Vai ser só decepção?

Eu costumo dizer que o ex-presidente Fernando Henrique Cardoso só me deu uma decepção: sair candidato com um programa de direita e aliado à pior escória que a ditadura militar produziu. Dali em diante, não esperava nada de bom. O desmantelamento do Estado brasileiro e da indústria nacional, a formação dos monopólios privados, o desemprego galopante, a fragilidade da economia... tudo isso estava dentro da expectativa. As poucas coisas (a meu ver, claro) positivas contaram como bônus inesperados.

Com o governo Lula esta acontecendo para mim exatamente o inverso. Engolidas a aliança com o PL e a suavizada no programa de governo, ainda era, em síntese, o que se espera de um candidato de oposição: mudar o que não funciona, preservar o que funciona. Fui lá e votei, como havia votado nas eleições anteriores. Infelizmente, está sendo para mim uma decepção atrás da outra.

Ok, ok. No que se refere ao "mudar o que não funciona", especialmente na área econômica, ainda podem alegar a herança do governo anterior etc. etc. Claro que esse argumento se enfraquece a cada dia e logo vai perder a validade.

Mas não é isso que está me incomodando. O problema é ver práticas sórdidas da política sempre condenadas pelo PT (como apadrinhamento político em detrimento da qualidade do serviço público) serem adotadas pelo partido e defendidas pelos caciques. E não justifica dizer que "sempre foi assim". Para encarar o que "sempre foi assim" eu teria votado no PFL.

Conheço gente muito séria dentro do Inca e as histórias que essas pessoas contam são ainda piores que as publicadas nos jornais. Quantos outros centros de excelência estão sendo sucateados porque foram entregues a deputados, que nomearam parentes, que eram casados com outros políticos etc. etc. etc.?

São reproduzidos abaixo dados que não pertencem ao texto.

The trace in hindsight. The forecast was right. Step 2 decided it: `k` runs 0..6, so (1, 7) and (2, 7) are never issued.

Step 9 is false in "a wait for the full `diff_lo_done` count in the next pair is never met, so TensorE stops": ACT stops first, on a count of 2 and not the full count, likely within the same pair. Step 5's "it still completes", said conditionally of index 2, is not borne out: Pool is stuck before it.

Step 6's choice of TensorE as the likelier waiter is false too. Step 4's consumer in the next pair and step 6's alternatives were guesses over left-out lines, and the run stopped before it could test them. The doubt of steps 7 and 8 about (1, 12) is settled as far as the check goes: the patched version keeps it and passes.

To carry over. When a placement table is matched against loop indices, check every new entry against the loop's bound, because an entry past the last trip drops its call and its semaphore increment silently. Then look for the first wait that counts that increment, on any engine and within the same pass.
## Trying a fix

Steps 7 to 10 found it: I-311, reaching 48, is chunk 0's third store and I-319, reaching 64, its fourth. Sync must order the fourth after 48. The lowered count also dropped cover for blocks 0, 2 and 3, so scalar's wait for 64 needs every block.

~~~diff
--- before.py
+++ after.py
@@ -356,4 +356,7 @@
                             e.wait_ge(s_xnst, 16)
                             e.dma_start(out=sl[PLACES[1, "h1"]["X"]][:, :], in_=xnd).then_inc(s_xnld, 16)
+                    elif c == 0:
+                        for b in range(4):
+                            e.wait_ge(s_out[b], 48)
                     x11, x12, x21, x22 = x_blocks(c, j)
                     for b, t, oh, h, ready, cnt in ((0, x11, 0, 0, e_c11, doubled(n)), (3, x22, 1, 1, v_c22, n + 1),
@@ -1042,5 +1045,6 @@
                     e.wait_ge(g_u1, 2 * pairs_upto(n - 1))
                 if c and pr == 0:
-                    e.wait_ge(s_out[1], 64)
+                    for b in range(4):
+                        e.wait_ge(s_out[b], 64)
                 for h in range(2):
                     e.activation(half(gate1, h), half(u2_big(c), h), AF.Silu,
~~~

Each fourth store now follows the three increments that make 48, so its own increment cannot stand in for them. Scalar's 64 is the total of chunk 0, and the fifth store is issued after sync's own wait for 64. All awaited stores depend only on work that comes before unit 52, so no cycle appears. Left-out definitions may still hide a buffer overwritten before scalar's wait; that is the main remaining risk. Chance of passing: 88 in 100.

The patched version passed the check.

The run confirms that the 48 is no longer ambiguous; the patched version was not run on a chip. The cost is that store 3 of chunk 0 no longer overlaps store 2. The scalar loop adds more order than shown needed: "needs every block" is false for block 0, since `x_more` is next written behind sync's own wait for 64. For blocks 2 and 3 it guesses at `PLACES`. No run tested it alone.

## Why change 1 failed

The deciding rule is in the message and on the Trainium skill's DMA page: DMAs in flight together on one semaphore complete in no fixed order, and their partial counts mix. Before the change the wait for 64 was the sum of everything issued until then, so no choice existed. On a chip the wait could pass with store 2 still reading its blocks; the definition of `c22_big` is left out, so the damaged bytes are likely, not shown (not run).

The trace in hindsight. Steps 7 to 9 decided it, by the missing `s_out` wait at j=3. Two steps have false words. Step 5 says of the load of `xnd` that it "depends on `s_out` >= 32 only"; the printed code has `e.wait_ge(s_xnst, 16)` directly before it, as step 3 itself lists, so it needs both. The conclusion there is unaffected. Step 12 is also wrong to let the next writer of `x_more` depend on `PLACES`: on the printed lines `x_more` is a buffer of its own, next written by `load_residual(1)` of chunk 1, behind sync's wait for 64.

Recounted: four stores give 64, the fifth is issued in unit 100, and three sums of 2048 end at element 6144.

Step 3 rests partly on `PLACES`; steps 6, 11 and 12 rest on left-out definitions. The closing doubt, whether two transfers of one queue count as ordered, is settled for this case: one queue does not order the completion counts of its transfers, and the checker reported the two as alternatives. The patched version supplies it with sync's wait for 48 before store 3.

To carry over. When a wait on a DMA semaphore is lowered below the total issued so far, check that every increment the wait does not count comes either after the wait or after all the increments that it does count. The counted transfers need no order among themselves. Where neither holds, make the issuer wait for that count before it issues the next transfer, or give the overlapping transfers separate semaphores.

Para mim, a cereja bichada nesse creme azedo veio hoje, ao ler no Globo que um relatório apresentado ao ministro da Educação, Cristovam Buarque, (e com toda pinta de ter sido bem recebido) pretende, na prática, acabar com o Provão, eliminando sua obrigatoriedade, fazendo-o por amostragem e atribuindo às próprias universidades a avaliação dos cursos. Francamente? Ao ler isso lamentei muito não ter anulado meu voto.

Educação sempre foi uma das minhas áreas de interesse - fui do Caderno Vestibular do Globo e, quando coordenador da editoria de País, sempre batalhei por mais espaço para o assunto. Por conta disso, acho que o ex-ministro Paulo Renato fez diversas barbaridades no afã tucano para fabricação de estatísticas - autorizar cursos relâmpago que dão diploma de ensino básico em seis meses, às vezes sem aulas, por exemplo. As estatísticas de alunos matriculados e portadores de diploma são lindas, mas do ponto de vista qualitativo produziram-se multidões de analfabetos funcionais.

Imaginava (ok, ok, esperava) que Cristovam fosse atacar esse tipo de coisa, ou a esbórnia dos "centros universitários" que não produzem uma linha de pesquisa ou fazem atividades extensão, mas gozam dos privilégios do título e cobram caro pelo diploma.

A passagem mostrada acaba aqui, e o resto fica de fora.